With Thermodynamic Corrections

// Enable activity coefficient corrections
node.getFluidBoundary().setThermodynamicCorrections(0, true);  // Gas
node.getFluidBoundary().setThermodynamicCorrections(1, true);  // Liquid

// Enable Stefan flow correction
node.getFluidBoundary().setFiniteFluxCorrection(0, true);
node.getFluidBoundary().setFiniteFluxCorrection(1, true);

node.getFluidBoundary().solve();

CO₂ Absorption with Reaction

import neqsim.thermo.system.SystemSrkCPAstatoil;

// Create system with amine
SystemSrkCPAstatoil fluid = new SystemSrkCPAstatoil(313.15, 30.0);
fluid.addComponent("nitrogen", 0.85);
fluid.addComponent("CO2", 0.10);
fluid.addComponent("water", 0.04);
fluid.addComponent("MDEA", 0.01);
fluid.setMixingRule(10);  // CPA mixing rule

// Use reactive film model
// The enhancement factor is calculated automatically
// based on reaction kinetics and Hatta number

References

  1. Solbraa, E. (2002). Equilibrium and Non-Equilibrium Thermodynamics of Natural Gas Processing. Dr.ing. thesis, NTNU. NVA

  2. Krishna, R., Standart, G.L. (1976). Mass and energy transfer in multicomponent systems. Chem. Eng. Commun., 3(4-5), 201-275.

  3. Taylor, R., Krishna, R. (1993). Multicomponent Mass Transfer. Wiley.
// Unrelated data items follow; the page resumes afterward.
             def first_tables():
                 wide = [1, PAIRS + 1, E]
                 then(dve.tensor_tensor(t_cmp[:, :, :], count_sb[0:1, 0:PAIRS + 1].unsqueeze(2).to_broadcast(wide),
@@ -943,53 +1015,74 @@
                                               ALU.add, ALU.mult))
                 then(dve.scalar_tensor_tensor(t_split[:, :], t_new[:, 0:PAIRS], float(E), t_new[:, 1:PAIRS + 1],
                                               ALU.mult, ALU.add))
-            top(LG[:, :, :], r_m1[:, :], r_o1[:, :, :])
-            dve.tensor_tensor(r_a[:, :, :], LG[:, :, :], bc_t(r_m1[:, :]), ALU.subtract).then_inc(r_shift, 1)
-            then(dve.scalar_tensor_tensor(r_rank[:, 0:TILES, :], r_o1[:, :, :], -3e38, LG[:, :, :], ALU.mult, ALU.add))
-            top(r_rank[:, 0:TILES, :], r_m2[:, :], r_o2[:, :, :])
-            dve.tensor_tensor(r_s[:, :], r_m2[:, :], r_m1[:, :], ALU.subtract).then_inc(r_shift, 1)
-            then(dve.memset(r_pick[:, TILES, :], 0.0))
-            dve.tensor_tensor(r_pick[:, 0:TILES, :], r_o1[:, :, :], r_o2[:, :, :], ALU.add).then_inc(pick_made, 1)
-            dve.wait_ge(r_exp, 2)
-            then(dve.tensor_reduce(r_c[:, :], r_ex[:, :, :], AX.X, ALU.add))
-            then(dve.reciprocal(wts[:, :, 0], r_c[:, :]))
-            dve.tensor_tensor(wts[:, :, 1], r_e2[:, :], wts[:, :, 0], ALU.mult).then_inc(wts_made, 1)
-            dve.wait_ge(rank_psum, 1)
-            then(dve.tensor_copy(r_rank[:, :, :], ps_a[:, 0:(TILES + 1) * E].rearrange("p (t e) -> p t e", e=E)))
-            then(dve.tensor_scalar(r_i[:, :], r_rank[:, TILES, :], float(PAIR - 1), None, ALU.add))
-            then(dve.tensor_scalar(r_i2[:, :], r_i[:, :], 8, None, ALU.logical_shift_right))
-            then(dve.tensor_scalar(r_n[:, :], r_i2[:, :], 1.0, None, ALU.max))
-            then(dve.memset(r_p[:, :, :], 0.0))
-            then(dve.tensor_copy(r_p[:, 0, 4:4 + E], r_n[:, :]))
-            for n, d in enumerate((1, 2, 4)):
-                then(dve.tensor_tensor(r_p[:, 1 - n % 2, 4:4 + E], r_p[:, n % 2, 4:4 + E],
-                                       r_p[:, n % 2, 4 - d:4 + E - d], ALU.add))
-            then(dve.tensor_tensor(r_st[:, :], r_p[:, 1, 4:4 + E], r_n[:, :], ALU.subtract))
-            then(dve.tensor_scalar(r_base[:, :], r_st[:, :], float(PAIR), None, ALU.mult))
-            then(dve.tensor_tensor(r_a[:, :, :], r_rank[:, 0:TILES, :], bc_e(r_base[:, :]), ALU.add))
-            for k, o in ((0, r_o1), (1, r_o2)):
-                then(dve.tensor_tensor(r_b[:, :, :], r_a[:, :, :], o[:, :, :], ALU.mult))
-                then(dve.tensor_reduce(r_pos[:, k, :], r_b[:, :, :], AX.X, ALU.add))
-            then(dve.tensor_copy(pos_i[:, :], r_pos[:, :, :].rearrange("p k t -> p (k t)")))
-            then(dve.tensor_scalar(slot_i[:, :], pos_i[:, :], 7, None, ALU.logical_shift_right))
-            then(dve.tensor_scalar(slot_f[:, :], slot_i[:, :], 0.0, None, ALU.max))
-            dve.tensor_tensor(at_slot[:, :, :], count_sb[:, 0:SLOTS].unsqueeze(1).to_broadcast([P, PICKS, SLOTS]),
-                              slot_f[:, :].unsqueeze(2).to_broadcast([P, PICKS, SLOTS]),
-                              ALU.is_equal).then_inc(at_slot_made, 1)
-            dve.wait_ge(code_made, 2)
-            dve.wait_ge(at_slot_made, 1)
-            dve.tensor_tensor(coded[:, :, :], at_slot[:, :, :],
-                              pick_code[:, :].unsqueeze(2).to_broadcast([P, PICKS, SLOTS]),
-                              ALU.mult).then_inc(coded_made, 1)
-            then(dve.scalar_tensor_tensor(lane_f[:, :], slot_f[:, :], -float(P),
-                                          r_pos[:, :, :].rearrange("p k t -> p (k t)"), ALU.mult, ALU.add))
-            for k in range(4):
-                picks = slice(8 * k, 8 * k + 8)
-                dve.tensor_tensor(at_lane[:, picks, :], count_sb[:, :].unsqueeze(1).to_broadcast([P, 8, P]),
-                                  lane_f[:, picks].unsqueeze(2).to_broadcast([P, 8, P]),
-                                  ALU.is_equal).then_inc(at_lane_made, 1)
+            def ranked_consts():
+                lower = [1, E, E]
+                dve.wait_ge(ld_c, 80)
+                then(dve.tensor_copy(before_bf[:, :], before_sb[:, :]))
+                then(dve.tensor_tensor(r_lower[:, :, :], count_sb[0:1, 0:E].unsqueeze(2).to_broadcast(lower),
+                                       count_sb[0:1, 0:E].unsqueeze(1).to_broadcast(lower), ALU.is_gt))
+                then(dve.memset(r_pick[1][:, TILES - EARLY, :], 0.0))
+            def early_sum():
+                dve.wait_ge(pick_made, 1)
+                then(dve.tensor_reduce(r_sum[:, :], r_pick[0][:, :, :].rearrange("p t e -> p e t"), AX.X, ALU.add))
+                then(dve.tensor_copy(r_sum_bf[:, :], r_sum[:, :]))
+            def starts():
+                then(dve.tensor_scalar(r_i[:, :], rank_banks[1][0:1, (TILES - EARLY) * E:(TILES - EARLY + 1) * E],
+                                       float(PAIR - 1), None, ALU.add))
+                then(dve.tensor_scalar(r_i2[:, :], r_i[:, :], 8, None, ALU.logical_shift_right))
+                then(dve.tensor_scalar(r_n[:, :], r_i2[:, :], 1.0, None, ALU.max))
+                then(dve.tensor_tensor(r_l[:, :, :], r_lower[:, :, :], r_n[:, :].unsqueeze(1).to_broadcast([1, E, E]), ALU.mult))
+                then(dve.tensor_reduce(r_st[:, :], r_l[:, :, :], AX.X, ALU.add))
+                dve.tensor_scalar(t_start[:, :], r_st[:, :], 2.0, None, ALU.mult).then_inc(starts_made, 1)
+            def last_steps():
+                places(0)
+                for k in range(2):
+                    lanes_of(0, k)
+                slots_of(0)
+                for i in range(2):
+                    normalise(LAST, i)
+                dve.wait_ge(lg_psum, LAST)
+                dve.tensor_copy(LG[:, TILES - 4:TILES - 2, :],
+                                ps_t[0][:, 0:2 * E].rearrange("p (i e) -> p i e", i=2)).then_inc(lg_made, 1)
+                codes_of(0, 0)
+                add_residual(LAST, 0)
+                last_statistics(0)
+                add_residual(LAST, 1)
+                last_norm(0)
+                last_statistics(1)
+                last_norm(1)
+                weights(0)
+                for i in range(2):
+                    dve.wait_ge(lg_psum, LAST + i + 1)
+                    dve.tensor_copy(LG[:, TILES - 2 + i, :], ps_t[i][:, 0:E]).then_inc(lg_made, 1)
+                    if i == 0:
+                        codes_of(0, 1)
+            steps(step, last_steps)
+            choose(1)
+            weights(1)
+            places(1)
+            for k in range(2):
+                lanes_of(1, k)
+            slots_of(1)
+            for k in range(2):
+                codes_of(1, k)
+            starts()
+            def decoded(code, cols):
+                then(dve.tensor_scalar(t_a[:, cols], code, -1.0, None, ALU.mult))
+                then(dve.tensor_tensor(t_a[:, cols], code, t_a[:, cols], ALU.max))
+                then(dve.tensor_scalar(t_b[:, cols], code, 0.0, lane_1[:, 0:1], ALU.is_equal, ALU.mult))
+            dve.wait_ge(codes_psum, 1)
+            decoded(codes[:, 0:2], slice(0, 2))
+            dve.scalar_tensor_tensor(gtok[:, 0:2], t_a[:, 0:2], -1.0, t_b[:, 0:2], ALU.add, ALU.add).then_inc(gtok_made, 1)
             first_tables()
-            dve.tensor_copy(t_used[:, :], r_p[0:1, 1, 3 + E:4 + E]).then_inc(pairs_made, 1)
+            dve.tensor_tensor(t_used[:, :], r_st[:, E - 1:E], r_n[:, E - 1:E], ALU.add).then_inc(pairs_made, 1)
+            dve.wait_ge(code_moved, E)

  4. Danckwerts, P.V. (1970). Gas-Liquid Reactions. McGraw-Hill.

  5. Poling, B.E., Prausnitz, J.M., O’Connell, J.P. (2001). The Properties of Gases and Liquids. 5th ed. McGraw-Hill.

  6. Rinker, E.B., Ashour, S.S., Sandall, O.C. (1995). Kinetics and modelling of carbon dioxide absorption into aqueous solutions of N-methyldiethanolamine. Chem. Eng. Sci., 50(5), 755-768.